**What the task requires:** Each line of the listing that includes the string "them" is to be identified and copied.

**Supplied information:**
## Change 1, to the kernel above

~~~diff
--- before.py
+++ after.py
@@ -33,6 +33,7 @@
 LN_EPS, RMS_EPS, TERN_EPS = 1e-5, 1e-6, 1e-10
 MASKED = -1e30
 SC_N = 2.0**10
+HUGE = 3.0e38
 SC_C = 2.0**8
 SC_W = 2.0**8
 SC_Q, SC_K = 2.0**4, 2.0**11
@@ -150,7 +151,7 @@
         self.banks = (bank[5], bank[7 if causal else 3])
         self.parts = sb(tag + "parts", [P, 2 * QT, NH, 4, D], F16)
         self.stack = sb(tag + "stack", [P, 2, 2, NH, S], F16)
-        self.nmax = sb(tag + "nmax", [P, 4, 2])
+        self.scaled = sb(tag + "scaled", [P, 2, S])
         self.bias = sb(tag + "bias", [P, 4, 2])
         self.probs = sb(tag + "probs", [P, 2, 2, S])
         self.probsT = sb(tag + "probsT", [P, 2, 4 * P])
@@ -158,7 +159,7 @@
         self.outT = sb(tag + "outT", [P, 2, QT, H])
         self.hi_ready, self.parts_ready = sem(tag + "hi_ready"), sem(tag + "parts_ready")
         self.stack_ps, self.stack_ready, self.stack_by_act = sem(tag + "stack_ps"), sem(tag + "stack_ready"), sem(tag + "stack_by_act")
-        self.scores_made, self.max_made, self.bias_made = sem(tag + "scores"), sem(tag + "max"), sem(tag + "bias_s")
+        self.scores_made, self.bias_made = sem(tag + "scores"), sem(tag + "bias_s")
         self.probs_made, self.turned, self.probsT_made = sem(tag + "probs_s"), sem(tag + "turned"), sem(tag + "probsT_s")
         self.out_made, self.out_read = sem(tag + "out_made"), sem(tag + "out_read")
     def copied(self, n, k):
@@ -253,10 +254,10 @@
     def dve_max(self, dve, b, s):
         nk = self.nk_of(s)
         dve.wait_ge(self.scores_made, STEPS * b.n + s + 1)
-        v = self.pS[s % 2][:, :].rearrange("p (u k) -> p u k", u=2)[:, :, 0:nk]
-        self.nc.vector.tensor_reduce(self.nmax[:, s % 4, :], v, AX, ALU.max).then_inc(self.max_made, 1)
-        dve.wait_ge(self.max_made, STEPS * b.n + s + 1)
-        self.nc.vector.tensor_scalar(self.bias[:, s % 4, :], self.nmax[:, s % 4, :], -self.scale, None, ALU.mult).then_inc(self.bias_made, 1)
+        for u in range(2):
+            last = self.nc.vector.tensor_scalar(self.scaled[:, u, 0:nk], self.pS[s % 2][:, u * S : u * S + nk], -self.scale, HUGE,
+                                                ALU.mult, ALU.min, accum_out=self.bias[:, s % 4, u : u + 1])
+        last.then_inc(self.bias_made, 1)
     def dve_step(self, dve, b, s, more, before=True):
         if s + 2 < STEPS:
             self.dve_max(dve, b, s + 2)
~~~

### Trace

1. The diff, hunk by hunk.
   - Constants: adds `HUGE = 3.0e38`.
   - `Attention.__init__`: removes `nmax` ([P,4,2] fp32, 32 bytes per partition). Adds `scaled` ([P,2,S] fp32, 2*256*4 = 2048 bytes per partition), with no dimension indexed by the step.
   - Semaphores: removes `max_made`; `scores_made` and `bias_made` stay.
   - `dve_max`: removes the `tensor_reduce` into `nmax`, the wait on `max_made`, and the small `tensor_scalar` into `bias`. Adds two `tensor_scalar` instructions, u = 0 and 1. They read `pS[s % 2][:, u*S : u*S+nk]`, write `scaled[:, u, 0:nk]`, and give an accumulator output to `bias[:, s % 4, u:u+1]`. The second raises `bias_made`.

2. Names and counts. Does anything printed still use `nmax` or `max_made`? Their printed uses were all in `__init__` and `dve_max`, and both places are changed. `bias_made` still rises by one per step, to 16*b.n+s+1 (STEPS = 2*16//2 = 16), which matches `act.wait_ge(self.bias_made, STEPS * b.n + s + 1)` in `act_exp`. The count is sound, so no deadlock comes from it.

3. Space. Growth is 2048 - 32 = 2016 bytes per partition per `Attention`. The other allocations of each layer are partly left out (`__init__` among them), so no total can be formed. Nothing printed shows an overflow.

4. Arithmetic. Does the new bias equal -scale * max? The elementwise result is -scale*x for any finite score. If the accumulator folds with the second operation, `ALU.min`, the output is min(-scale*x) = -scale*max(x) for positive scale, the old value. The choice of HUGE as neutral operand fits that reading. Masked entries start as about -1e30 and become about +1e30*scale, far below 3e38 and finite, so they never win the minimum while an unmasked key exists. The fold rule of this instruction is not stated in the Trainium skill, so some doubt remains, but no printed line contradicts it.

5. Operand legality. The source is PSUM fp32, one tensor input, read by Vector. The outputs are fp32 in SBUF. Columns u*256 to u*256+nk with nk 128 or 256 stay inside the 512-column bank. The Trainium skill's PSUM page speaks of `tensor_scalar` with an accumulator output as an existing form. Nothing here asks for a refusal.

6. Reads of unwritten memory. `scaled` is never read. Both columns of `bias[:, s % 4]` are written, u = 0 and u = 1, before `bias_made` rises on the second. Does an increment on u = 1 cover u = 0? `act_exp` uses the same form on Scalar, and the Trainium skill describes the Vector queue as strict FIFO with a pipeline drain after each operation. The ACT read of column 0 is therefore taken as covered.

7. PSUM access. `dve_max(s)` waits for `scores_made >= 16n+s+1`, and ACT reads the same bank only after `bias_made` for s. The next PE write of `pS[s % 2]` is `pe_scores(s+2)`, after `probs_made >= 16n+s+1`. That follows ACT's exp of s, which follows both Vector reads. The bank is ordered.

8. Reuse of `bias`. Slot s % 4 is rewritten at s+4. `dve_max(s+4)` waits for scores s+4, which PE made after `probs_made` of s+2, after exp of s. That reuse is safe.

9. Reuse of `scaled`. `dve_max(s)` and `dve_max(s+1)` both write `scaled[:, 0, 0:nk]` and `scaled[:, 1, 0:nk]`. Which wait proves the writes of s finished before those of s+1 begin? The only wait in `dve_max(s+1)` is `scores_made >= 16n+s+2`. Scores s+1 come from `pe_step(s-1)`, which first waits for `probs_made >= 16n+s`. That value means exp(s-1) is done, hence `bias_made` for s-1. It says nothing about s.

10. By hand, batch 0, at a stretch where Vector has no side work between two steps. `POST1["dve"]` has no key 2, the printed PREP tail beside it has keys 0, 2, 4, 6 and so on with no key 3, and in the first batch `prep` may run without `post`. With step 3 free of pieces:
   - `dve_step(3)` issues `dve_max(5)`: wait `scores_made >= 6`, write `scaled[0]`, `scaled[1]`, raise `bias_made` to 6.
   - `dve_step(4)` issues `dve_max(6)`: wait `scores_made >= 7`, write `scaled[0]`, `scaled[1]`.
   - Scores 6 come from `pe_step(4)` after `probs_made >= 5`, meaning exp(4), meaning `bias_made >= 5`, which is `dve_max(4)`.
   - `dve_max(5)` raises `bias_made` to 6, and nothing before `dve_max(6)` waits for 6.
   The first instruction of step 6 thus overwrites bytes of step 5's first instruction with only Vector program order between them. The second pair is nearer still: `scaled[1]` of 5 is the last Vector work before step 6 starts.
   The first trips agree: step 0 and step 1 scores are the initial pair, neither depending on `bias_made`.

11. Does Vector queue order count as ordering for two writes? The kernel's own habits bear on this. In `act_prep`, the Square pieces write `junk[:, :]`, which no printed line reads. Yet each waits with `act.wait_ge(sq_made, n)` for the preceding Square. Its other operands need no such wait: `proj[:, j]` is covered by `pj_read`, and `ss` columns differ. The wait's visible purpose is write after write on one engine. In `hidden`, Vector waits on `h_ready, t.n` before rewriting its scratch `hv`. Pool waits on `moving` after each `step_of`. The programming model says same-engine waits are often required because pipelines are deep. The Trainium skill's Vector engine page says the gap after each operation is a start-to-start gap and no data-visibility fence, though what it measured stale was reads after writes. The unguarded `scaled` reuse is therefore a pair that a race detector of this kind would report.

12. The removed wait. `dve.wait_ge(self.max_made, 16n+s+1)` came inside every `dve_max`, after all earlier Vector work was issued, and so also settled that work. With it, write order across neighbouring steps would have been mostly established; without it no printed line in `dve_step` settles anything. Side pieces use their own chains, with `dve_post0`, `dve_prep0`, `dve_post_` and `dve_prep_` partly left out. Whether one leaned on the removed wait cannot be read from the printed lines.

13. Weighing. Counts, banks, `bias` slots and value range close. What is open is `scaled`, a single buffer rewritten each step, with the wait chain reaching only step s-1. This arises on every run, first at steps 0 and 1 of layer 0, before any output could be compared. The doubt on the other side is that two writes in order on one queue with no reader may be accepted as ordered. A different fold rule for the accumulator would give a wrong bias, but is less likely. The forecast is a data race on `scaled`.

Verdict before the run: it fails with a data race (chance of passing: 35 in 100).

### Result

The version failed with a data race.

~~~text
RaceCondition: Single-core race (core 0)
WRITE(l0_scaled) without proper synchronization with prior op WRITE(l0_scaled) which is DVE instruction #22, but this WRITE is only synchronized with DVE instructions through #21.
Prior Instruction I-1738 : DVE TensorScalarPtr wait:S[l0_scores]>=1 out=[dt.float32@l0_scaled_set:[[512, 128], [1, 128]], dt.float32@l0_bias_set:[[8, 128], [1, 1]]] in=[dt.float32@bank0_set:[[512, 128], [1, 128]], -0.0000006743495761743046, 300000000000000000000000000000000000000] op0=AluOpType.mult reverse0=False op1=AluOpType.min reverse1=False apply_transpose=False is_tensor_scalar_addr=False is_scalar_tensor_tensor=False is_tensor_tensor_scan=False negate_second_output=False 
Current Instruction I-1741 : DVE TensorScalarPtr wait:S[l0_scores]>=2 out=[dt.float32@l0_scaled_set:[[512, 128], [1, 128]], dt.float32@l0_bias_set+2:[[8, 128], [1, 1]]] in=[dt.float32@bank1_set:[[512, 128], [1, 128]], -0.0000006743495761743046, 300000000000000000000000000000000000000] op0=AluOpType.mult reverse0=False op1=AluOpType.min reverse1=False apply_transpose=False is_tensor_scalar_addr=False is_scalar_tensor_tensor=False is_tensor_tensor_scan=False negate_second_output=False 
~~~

**Your response:**
3. Space. Growth is 2048 - 32 = 2016 bytes per partition per `Attention`. The other allocations of each layer are partly left out (`__init__` among them), so no total can be formed. Nothing printed shows an overflow.
   The first instruction of step 6 thus overwrites bytes of step 5's first instruction with only Vector program order between them. The second pair is nearer still: `scaled[1]` of 5 is the last Vector work before step 6 starts.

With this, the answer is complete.